Шли вдвоем впервые, сегодня многое было впервые, без мальчиков-девочек, балдежа, хоровода вокруг кленочка, впервые серьезно, по-взрослому. Но, как всегда, не замечая ни прохожих, ни проезжих, единственные в толпе, в потоке машин и людей, сутолоке проспекта, тишине окраинных улочек. Ларочка умела выбирать долгую-долгую дорогу домой. Проносились легковые, везли товар грузовики; автоколымага и автобусы выбрасывали пассажиров: огородников, доярок, водопроводчиков, инженеров, маляров, кандидатов наук.
— Как ты считаешь, слово «мама» святое или не святое? — спросила Лара.
Иван не ответил, вопрос показался кощунственным.

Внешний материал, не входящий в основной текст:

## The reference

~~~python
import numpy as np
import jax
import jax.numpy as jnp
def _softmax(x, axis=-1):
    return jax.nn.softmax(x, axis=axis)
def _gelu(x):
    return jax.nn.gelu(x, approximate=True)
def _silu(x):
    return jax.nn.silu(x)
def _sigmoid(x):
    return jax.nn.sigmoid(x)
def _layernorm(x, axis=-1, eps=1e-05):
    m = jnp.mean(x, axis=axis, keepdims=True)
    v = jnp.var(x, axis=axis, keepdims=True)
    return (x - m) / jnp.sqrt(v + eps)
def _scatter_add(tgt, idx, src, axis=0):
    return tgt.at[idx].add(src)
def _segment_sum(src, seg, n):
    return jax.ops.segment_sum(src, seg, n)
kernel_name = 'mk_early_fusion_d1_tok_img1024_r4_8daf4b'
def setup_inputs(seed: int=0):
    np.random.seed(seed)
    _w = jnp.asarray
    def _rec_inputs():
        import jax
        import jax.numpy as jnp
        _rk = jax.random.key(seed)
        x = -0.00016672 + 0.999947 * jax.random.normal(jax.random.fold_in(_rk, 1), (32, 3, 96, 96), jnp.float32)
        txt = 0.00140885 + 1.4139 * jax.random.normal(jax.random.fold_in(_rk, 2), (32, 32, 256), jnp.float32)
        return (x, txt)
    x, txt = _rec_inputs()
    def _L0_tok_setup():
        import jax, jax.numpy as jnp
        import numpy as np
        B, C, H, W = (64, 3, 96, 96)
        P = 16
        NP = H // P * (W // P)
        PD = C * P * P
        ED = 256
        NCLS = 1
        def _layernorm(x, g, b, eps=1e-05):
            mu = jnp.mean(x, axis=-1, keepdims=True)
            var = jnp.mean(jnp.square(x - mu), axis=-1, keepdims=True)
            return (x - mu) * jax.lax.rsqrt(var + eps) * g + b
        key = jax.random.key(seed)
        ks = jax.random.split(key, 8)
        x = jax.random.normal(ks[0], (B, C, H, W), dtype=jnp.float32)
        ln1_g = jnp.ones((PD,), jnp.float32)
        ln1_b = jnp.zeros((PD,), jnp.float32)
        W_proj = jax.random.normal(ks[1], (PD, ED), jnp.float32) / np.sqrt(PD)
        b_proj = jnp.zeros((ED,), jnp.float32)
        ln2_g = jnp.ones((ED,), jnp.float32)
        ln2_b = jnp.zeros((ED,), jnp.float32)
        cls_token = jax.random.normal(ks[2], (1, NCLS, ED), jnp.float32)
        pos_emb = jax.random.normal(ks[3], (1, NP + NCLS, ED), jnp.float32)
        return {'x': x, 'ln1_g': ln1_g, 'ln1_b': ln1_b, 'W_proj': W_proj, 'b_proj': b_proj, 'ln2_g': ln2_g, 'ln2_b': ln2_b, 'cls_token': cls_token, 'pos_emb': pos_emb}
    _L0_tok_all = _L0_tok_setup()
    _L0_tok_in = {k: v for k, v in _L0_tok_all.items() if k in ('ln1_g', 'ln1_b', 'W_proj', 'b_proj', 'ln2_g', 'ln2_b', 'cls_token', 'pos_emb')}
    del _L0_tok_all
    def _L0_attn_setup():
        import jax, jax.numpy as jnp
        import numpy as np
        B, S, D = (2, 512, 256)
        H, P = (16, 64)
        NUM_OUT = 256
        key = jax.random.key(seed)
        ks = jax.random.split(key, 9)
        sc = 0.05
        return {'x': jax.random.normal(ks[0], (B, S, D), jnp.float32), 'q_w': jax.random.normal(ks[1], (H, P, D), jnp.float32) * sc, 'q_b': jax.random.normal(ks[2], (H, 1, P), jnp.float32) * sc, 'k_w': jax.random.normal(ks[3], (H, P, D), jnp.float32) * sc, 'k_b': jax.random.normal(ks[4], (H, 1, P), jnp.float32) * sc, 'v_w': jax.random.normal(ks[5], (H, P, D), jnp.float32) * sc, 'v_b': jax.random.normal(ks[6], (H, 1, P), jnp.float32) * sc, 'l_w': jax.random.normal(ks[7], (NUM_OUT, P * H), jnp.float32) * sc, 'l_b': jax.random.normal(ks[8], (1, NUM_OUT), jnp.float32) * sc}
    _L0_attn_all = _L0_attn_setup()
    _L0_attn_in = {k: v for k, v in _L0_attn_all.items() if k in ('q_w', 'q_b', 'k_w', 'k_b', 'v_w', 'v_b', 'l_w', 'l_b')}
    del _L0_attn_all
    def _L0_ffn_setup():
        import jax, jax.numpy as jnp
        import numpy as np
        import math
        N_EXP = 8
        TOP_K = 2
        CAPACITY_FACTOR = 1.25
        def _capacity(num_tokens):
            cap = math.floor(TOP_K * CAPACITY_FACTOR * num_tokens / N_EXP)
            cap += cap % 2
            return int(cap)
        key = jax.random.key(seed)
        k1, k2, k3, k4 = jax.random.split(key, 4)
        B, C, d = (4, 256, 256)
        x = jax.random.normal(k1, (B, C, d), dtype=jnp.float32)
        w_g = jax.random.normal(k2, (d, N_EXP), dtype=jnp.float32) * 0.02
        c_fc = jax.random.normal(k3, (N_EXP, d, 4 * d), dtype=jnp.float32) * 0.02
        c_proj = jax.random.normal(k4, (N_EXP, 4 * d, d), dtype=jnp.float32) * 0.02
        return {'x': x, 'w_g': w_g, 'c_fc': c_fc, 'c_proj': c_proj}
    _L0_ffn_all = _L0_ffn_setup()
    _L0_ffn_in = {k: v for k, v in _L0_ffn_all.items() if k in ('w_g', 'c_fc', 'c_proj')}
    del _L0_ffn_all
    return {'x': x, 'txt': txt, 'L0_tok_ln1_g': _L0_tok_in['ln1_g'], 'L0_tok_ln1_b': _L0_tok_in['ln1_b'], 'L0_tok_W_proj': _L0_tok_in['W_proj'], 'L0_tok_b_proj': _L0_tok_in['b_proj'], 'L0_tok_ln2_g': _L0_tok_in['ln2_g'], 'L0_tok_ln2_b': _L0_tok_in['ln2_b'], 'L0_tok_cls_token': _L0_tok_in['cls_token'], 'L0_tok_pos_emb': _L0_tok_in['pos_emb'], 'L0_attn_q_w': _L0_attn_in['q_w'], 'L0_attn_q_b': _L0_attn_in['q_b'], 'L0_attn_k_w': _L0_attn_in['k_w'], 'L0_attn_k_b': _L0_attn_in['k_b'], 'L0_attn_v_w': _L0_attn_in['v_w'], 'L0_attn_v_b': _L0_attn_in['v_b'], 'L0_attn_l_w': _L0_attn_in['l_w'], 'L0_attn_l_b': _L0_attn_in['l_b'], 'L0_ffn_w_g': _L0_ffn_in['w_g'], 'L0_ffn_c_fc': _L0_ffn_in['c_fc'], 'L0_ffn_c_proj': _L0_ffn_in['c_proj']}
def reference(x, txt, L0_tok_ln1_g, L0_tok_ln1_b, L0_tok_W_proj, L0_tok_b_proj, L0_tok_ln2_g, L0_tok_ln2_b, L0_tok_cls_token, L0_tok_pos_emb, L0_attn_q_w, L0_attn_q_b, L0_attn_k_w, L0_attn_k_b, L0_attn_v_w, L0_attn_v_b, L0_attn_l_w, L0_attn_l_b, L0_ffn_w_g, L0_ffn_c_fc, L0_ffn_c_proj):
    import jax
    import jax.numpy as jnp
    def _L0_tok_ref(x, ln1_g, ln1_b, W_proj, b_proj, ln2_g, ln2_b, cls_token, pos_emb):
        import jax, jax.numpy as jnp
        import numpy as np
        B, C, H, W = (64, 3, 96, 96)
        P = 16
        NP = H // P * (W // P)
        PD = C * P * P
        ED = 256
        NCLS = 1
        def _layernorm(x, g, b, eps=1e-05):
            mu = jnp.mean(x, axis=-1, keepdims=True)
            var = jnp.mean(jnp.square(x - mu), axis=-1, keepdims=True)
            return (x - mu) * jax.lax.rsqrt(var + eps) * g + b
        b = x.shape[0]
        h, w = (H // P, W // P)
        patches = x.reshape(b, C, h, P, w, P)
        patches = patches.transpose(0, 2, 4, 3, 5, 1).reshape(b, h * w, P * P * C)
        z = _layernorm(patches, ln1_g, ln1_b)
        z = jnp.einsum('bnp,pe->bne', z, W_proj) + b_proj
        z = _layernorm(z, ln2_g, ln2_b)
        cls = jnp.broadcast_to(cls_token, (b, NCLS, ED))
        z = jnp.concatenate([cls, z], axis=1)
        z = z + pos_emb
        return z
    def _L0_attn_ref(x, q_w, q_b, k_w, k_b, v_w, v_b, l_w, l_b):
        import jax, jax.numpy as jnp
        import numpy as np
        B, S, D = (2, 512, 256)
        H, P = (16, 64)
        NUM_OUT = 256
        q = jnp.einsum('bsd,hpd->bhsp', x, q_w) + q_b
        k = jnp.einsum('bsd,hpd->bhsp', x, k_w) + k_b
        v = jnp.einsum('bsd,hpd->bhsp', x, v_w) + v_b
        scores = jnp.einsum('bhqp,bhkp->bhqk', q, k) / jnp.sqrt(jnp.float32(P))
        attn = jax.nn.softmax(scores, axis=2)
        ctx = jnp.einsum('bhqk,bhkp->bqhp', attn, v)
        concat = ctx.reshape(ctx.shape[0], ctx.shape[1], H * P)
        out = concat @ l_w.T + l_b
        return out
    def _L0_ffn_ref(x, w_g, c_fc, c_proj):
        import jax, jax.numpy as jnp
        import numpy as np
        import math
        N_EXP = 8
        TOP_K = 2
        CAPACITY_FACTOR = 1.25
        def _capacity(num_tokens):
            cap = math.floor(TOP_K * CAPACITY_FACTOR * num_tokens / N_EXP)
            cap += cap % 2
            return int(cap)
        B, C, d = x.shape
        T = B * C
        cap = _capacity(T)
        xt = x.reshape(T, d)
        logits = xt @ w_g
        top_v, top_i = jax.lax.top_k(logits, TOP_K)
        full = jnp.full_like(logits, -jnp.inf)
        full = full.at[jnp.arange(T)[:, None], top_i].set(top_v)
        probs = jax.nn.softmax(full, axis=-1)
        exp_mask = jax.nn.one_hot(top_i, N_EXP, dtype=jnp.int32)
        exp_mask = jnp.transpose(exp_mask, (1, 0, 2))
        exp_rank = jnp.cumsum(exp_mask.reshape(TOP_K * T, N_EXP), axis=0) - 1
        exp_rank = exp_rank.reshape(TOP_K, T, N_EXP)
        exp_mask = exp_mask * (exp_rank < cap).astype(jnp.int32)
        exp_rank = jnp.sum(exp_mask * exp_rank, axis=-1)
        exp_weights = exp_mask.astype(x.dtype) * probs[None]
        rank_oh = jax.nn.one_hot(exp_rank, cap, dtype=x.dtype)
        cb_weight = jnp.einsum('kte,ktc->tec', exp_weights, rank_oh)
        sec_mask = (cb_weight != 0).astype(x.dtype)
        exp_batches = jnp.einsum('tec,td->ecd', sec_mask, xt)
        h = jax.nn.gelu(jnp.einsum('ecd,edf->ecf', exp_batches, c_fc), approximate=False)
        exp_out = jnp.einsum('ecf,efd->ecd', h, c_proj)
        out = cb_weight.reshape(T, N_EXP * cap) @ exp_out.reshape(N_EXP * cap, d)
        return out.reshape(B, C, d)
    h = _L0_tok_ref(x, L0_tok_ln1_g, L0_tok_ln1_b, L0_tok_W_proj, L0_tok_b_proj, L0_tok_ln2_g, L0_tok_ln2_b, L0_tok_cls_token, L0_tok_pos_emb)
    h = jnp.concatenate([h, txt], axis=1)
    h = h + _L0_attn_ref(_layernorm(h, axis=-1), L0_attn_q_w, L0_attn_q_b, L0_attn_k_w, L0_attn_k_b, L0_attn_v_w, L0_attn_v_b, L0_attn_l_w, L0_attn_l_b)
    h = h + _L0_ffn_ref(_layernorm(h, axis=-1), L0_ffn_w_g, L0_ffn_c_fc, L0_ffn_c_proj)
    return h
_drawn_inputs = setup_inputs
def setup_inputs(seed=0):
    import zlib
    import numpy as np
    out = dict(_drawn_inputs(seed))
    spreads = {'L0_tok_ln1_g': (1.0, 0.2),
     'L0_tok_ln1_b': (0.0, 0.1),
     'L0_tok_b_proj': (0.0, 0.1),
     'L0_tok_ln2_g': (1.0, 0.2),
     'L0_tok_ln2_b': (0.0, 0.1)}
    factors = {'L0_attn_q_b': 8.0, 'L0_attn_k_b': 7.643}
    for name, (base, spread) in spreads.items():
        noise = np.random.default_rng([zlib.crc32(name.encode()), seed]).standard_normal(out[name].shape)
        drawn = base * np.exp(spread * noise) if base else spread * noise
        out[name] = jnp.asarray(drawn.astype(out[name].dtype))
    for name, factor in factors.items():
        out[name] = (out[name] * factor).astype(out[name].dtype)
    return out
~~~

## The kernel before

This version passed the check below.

— Так и знала, что промолчишь… У тебя совсем другая жизнь, у вас все по-другому… Послушай, Иван, мне кажется, я могу говорить с тобой откровенно… Странно, правда? Мы с тобой никогда особенно не дружили, хоть сидели рядом… У меня, например, есть ребята, ну, там некоторые мальчики, с которыми я очень дружила, но говорить с ними откровенно о своем, главном, не могу. Почему так?
— Не знаю. Я не могу с одними дружить, с другими откровенничать.
— Не обижайся, Иванчик, я почему сказала? Подумала — может, ошибалась, ничего не было, никакой дружбы? Обыкновенные детские игры. Нацарапала записочку «люблю», сложила треугольничком или скрутила трубочкой, подбросила на парту. И все. Листочек в клеточку.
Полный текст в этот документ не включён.